Working data –
☆ ☆ ☆
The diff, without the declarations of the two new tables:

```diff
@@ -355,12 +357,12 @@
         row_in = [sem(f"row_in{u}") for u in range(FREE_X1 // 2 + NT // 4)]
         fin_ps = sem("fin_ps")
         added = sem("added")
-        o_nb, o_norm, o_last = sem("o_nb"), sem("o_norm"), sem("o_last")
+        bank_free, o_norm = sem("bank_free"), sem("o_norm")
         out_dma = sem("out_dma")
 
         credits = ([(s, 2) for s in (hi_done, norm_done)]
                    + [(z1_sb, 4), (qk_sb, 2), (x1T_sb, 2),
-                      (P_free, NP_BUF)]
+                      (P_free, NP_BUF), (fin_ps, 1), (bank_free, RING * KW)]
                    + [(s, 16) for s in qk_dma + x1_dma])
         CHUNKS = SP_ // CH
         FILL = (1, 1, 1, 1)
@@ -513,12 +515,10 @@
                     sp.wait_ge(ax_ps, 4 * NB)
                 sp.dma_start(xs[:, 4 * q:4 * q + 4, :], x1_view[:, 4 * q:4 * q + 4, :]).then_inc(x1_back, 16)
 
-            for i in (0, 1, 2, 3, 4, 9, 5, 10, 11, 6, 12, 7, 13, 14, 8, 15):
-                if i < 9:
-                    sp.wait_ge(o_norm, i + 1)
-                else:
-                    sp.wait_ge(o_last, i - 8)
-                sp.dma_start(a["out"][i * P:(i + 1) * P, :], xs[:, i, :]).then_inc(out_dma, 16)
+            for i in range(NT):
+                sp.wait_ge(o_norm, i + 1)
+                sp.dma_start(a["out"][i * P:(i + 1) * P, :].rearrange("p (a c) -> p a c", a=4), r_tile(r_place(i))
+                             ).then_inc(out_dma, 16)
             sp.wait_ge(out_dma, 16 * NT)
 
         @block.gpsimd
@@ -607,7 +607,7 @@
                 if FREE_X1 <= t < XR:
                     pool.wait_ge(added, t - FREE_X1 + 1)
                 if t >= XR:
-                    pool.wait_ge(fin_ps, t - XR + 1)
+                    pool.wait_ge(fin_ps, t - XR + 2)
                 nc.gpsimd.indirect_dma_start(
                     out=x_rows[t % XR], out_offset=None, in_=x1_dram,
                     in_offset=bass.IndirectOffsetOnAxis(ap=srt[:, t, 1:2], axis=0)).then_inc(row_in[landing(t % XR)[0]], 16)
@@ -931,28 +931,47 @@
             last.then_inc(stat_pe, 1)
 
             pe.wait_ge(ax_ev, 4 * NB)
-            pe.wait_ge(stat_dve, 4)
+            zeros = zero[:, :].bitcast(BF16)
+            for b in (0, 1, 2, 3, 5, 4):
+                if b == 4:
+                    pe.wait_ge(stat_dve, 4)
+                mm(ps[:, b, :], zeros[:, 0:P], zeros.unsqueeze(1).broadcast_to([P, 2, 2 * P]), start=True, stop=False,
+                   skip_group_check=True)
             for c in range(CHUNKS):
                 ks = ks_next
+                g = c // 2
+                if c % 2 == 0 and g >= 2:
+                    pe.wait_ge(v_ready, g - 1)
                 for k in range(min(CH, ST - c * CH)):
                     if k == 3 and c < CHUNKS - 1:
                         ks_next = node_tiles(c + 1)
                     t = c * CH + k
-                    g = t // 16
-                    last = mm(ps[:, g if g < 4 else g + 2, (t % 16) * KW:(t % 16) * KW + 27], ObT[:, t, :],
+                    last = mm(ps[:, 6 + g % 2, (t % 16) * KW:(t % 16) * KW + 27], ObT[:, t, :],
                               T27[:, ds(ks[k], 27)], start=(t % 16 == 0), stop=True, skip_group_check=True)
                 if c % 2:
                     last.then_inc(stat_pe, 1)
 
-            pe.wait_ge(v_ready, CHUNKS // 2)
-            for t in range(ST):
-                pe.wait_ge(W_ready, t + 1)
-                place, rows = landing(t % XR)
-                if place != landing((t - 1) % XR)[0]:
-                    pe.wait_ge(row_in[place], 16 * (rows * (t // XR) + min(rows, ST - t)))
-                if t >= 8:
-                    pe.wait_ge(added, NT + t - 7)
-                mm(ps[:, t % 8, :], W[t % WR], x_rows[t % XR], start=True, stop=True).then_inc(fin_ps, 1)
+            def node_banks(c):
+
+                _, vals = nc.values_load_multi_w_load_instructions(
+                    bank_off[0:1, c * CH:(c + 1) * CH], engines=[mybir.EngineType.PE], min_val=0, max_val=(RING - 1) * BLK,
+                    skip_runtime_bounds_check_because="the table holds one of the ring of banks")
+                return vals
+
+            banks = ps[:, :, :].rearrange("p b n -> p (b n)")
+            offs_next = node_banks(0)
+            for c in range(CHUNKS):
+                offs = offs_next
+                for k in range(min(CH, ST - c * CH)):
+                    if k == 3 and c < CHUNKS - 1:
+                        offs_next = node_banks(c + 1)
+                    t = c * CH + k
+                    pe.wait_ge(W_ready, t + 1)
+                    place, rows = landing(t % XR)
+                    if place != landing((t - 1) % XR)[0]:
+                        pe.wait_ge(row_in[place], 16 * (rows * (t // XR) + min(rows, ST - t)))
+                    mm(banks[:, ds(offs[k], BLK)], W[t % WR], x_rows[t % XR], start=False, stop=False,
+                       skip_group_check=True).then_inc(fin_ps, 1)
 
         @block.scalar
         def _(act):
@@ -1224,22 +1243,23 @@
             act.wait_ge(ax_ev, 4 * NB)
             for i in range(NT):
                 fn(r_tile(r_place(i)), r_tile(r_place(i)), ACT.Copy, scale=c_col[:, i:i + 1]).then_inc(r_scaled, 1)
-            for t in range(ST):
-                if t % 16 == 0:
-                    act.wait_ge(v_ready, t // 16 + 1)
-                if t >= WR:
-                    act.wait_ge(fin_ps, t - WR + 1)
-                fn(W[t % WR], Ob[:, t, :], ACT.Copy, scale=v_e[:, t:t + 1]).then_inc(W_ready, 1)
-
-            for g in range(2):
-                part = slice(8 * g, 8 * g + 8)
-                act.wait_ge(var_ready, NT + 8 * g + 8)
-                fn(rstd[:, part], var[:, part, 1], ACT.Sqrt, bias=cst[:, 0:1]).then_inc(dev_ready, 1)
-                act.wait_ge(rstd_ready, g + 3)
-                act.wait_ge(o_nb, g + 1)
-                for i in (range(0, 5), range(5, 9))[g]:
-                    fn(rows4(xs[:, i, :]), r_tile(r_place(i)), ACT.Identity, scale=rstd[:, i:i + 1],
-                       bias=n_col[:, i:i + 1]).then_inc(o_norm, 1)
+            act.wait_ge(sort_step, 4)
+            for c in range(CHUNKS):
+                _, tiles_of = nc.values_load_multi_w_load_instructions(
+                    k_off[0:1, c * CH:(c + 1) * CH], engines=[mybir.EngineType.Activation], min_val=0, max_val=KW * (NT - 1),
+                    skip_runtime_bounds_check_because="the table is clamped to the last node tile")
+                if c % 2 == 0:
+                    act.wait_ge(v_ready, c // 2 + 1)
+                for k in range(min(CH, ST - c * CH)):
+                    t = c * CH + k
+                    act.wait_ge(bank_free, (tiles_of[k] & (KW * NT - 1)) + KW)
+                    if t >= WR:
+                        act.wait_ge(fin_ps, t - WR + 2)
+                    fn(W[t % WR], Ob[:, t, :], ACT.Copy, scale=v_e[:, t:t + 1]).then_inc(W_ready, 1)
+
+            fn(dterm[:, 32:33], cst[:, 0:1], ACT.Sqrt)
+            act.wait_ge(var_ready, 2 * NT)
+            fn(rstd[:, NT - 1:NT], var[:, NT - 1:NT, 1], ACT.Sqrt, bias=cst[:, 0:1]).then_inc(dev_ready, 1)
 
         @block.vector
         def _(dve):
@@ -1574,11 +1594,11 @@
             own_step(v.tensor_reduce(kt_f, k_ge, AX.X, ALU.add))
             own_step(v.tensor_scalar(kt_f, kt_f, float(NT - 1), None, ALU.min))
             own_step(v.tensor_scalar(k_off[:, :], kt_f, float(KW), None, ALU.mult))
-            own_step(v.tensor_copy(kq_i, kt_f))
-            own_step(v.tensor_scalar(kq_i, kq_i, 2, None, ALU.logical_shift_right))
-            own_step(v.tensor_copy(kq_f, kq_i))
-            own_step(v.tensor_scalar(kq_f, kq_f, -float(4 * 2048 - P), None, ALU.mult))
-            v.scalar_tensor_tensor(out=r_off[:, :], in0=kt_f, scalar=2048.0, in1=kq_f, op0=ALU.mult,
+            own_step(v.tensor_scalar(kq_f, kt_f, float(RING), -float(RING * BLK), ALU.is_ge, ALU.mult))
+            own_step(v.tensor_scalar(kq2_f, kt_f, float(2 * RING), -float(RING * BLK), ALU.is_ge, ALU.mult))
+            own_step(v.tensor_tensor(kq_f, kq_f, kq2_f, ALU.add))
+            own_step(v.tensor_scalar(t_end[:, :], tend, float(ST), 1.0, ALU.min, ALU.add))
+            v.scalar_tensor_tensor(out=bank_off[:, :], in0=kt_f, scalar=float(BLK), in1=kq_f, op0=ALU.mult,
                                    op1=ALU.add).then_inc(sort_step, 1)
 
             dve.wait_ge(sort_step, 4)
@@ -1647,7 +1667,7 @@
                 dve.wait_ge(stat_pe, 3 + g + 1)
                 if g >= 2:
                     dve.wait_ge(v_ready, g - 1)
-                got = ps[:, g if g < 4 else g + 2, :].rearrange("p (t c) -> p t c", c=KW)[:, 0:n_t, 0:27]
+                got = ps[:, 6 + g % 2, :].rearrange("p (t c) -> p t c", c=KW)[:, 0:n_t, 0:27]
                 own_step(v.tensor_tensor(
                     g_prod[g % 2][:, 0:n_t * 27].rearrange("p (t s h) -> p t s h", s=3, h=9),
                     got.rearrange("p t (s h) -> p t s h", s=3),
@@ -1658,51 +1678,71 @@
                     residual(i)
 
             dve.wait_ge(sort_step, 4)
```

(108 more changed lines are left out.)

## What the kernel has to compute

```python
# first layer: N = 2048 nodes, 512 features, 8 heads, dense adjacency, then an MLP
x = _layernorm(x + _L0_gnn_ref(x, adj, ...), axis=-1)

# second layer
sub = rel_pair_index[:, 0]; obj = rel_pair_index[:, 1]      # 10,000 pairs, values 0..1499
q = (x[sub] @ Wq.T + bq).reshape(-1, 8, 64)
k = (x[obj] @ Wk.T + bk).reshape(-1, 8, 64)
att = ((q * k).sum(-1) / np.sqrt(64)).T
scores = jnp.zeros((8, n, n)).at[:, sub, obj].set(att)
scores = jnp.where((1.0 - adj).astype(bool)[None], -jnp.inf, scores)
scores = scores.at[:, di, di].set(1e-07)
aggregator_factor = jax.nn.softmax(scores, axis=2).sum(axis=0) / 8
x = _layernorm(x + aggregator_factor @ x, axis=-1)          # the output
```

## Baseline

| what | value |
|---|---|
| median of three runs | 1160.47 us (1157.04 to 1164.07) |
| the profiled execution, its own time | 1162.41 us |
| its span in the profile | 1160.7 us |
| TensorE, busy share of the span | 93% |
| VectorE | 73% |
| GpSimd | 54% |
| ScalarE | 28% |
☆ ☆ ☆
Only the lines from the one containing "(108 more changed lines are left out.)" through the end of the records above belong in the answer, each exactly as written.

(108 more changed lines are left out.)

## What the kernel has to compute

```python
# first layer: N = 2048 nodes, 512 features, 8 heads, dense adjacency, then an MLP
x = _layernorm(x + _L0_gnn_ref(x, adj, ...), axis=-1)

# second layer
sub = rel_pair_index[:, 0]; obj = rel_pair_index[:, 1]      # 10,000 pairs, values 0..1499
q = (x[sub] @ Wq.T + bq).reshape(-1, 8, 64)
k = (x[obj] @ Wk.T + bk).reshape(-1, 8, 64)
att = ((q * k).sum(-1) / np.sqrt(64)).T
scores = jnp.zeros((8, n, n)).at[:, sub, obj].set(att)
scores = jnp.where((1.0 - adj).astype(bool)[None], -jnp.inf, scores)
scores = scores.at[:, di, di].set(1e-07)
aggregator_factor = jax.nn.softmax(scores, axis=2).sum(axis=0) / 8
x = _layernorm(x + aggregator_factor @ x, axis=-1)          # the output
```

## Baseline

| what | value |
|---|---|
| median of three runs | 1160.47 us (1157.04 to 1164.07) |
| the profiled execution, its own time | 1162.41 us |
| its span in the profile | 1160.7 us |
| TensorE, busy share of the span | 93% |
| VectorE | 73% |
| GpSimd | 54% |
| ScalarE | 28% |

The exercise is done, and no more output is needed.